Soy perfeccionista. Repetir cien veces una mezcla, pulir sin considerarla terminada. Con los años he aprendido cuándo es suficiente, cuándo debo parar.

Me describo como compositor de melodías, sobre todo. Pero también soy cantautor que escribe sus propias letras, productor de mis temas, e ingeniero de mezcla y mastering. Todo el proceso, de principio a fin, en mi estudio de Ferrol.

Xabi Martin escuchando una mezcla en su estudio

La palabra escrita

La música no es lo único que escribo. En 2025 publiqué Luces en la tormenta, un libro de relatos donde exploro las mismas pulsiones que atraviesan mis canciones: la pérdida, la esperanza, los pequeños hallazgos que dan sentido. Trabajo ahora en mi primera novela. Y desde 2022 mantengo el blog Vivir es un regalo, donde escribo sobre crecimiento personal con la misma vocación introspectiva que pongo en la música.

La música la firmo como Xabi Martin; El libro de relatos, bajo el seudónimo de Silvia Rodas; el blog y la novela, con mi nombre civil, Javier Varela. Tres firmas, una sola fuente.

Para mí, palabra y canción son hermanas. Nacen del mismo silencio.

Xabi Martin escribiendo en su estudio con la guitarra al lado

El ahora

Con mis canciones busco transmitir emociones positivas: esperanza, alegría, confianza. La madurez influye notablemente en las letras y en la fuerza de los temas, especialmente en los estribillos.

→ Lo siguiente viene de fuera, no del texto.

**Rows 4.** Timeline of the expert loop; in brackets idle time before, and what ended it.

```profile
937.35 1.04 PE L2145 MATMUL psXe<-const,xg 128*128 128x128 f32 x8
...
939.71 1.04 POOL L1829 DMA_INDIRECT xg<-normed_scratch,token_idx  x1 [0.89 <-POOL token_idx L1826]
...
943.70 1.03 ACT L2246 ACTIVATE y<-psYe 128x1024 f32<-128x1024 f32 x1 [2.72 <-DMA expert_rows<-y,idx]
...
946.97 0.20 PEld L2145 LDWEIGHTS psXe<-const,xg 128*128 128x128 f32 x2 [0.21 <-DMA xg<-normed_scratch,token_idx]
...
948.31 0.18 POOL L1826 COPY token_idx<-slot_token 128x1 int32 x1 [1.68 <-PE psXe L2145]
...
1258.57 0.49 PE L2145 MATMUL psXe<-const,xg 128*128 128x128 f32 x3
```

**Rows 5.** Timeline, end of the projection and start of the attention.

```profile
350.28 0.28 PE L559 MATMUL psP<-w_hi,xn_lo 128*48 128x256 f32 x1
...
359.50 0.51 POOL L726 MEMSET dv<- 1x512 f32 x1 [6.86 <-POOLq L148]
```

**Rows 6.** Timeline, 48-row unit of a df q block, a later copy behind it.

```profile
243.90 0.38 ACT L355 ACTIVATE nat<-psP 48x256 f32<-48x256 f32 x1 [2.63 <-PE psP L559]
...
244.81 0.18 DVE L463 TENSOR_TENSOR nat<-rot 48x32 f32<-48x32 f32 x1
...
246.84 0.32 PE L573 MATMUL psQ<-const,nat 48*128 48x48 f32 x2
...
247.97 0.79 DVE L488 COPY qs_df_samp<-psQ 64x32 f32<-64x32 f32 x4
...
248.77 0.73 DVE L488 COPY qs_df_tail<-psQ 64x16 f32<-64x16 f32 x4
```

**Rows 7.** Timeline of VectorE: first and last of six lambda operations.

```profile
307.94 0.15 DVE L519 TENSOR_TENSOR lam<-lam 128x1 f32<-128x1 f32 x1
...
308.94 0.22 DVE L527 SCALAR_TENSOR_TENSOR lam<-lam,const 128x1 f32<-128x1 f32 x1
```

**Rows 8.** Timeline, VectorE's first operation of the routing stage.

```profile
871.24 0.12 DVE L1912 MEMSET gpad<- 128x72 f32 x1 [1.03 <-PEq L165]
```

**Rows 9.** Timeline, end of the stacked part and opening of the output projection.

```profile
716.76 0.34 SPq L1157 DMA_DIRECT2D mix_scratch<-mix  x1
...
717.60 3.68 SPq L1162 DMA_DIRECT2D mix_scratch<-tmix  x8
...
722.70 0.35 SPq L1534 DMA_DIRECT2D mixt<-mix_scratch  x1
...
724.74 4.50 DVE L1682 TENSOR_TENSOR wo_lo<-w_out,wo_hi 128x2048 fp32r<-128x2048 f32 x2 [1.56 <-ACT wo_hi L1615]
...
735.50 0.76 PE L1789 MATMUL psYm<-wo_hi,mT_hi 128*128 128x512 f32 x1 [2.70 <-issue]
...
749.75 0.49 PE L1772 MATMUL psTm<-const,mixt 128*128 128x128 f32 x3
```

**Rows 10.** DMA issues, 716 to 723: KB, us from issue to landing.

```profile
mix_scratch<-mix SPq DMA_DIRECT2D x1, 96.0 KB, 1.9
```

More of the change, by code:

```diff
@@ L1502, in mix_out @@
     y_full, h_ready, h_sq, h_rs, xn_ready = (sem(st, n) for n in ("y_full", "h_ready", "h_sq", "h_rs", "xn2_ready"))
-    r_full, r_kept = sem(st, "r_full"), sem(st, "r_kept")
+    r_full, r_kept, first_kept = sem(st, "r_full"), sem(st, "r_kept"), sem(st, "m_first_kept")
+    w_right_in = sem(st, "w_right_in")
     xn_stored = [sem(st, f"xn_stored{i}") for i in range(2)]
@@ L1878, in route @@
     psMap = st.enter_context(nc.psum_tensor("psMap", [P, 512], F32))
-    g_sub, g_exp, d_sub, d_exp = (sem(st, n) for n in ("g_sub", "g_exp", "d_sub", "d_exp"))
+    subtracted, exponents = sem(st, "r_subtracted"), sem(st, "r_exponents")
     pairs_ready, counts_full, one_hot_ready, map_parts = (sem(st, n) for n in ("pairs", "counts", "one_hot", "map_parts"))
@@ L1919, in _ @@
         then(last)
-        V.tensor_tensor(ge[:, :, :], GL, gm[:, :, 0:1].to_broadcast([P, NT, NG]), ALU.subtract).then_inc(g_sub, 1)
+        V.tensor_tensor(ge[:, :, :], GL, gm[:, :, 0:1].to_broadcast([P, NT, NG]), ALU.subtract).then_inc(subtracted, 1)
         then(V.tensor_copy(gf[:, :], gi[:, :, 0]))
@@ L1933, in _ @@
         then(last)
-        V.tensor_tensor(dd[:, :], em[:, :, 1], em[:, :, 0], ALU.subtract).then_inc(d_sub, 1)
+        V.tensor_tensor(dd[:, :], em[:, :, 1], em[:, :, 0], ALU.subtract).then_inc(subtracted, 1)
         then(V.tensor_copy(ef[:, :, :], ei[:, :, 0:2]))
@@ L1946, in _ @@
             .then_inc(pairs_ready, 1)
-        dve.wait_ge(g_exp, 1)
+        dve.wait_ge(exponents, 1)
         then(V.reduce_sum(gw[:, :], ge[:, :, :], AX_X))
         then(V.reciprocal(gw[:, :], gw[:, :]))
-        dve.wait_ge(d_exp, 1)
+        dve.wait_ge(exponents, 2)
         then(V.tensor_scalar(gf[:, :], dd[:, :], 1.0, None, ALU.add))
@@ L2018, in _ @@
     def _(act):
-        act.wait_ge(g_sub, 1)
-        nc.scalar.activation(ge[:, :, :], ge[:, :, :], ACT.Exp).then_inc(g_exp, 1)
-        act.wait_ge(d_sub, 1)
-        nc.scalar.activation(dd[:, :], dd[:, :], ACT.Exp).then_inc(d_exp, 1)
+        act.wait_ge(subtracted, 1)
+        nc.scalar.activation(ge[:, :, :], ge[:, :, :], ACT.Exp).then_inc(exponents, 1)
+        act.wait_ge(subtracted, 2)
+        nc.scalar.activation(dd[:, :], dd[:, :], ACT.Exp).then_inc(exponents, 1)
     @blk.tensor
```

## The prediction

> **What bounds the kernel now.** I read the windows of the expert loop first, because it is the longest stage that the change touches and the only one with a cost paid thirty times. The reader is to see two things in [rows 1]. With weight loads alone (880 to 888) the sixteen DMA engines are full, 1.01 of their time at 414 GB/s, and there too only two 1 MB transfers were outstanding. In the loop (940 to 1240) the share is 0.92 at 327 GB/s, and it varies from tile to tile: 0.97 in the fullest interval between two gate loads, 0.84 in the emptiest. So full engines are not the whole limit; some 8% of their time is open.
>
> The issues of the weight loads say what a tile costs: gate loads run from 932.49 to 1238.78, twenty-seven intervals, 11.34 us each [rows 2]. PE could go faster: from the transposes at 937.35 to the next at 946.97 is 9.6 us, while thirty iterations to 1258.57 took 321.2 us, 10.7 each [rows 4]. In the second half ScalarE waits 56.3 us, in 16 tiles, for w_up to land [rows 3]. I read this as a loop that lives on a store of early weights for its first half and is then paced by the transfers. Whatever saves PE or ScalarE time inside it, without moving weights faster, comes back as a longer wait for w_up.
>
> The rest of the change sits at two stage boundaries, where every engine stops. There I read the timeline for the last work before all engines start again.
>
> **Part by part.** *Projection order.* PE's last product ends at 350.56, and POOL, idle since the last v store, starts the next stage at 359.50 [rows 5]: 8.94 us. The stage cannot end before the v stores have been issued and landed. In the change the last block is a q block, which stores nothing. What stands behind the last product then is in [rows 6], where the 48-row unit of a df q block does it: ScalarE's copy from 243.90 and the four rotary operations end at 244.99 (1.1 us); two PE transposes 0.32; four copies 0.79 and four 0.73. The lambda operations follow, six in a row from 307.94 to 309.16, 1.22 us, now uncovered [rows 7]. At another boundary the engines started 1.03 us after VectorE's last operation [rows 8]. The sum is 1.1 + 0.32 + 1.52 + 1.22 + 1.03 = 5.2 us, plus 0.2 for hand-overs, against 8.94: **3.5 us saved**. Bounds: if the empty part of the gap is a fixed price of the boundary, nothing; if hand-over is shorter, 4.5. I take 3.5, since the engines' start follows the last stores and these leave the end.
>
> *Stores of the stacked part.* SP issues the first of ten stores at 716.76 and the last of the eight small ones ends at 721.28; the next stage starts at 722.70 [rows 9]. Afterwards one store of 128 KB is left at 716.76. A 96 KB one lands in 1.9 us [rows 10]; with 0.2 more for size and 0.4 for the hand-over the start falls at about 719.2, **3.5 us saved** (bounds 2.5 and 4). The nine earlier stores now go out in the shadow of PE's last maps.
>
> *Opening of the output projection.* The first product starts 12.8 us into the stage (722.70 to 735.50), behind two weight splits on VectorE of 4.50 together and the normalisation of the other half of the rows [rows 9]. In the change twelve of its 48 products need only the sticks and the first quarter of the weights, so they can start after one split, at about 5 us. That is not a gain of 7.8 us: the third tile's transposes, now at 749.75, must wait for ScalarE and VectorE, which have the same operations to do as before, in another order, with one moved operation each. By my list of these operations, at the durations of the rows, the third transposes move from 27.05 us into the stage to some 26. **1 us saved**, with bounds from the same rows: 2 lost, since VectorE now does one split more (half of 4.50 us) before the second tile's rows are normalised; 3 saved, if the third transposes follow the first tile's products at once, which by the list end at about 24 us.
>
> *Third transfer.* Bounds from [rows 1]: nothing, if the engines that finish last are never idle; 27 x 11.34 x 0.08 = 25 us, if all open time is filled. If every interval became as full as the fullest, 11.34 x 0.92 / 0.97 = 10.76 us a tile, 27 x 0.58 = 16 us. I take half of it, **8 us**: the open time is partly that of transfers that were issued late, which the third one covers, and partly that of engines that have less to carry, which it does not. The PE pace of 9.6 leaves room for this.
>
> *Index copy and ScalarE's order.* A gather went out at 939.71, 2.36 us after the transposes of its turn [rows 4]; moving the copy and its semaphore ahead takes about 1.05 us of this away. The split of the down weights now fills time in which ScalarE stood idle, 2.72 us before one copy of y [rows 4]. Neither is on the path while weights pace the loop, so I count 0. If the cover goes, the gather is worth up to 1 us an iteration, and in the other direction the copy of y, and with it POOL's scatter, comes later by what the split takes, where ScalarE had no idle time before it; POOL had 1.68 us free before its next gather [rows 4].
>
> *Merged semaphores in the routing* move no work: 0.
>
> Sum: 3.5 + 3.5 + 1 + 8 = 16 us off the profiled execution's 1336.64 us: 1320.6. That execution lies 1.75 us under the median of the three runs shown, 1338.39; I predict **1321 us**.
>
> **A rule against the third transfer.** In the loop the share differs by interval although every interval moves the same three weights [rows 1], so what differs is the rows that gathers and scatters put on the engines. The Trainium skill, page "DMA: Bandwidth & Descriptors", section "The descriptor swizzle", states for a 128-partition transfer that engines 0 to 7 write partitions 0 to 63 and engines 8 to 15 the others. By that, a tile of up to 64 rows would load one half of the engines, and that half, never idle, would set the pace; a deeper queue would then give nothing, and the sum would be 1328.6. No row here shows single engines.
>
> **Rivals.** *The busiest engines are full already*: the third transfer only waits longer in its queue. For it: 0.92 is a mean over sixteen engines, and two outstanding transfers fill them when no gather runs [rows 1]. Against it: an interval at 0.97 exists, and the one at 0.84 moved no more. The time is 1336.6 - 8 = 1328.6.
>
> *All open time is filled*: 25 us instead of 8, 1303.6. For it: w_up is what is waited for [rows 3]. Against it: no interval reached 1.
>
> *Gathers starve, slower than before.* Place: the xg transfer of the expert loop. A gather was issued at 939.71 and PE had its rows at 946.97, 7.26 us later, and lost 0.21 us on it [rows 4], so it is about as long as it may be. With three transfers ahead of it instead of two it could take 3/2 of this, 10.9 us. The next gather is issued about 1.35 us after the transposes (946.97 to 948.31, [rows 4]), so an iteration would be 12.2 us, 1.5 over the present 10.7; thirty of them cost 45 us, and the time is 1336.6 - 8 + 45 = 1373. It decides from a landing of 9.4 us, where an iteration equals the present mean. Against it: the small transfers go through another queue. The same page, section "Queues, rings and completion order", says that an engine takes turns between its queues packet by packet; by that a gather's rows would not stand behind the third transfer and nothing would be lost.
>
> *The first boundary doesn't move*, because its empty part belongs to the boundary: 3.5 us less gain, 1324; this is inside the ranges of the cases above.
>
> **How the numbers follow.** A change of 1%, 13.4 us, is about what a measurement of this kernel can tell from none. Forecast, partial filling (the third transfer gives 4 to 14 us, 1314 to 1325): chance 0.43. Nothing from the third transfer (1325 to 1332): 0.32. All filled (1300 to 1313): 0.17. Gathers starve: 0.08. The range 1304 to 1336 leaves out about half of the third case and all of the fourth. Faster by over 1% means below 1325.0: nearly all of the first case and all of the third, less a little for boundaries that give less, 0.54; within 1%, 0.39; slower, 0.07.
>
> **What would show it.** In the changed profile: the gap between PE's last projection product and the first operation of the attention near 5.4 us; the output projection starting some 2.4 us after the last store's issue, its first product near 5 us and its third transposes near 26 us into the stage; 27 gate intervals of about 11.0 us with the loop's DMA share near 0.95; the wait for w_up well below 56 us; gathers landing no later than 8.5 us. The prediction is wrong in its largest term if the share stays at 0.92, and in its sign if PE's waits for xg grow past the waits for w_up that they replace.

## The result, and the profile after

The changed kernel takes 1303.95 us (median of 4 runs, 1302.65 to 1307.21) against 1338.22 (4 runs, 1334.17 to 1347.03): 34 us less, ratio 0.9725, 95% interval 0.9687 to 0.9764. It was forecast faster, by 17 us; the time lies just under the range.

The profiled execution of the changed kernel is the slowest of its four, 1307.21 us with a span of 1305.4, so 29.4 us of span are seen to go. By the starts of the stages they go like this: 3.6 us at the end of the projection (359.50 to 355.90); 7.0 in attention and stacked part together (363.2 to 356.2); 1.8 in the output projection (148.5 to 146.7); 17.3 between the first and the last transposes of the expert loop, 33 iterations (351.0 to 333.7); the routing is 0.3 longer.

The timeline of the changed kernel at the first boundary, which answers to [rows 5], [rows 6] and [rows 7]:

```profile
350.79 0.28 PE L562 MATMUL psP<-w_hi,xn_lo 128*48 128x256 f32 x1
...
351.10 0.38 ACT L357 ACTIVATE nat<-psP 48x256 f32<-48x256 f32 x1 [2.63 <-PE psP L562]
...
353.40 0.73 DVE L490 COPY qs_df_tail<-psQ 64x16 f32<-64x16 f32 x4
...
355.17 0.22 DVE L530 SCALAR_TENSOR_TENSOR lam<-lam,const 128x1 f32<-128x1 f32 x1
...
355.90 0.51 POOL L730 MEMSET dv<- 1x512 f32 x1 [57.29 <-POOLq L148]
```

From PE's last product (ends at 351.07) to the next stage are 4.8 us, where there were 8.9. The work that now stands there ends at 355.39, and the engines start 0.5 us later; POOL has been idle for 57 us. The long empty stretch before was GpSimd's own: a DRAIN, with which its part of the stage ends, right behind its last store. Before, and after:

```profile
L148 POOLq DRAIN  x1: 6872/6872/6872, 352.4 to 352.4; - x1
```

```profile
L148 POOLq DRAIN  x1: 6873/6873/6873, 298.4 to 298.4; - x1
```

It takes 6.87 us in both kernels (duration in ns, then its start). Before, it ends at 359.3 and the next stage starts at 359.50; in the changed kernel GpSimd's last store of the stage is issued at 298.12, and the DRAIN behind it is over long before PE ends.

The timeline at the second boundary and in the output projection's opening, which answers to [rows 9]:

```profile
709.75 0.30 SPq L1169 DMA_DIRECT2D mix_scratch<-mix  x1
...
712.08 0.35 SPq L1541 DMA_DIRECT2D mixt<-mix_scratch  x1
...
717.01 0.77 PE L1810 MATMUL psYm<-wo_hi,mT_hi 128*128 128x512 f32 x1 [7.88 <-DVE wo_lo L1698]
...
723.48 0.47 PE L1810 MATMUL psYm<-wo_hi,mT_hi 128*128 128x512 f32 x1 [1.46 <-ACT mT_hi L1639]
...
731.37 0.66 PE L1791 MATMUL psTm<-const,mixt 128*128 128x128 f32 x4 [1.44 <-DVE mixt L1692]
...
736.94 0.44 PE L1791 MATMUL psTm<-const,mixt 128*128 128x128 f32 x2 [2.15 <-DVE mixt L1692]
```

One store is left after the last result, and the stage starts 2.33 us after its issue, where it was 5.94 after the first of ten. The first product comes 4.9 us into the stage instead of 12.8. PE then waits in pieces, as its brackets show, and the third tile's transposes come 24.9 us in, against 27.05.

Escribo desde la experiencia, desde las cicatrices y las victorias.

Hoy, desde mi estudio en Ferrol, sigo componiendo, produciendo, mezclando. Sigo buscando esa melodía perfecta, ese estribillo que abrace el alma. Porque la música, al final, es lo único que siempre estuvo ahí. Desde el principio. En la sangre.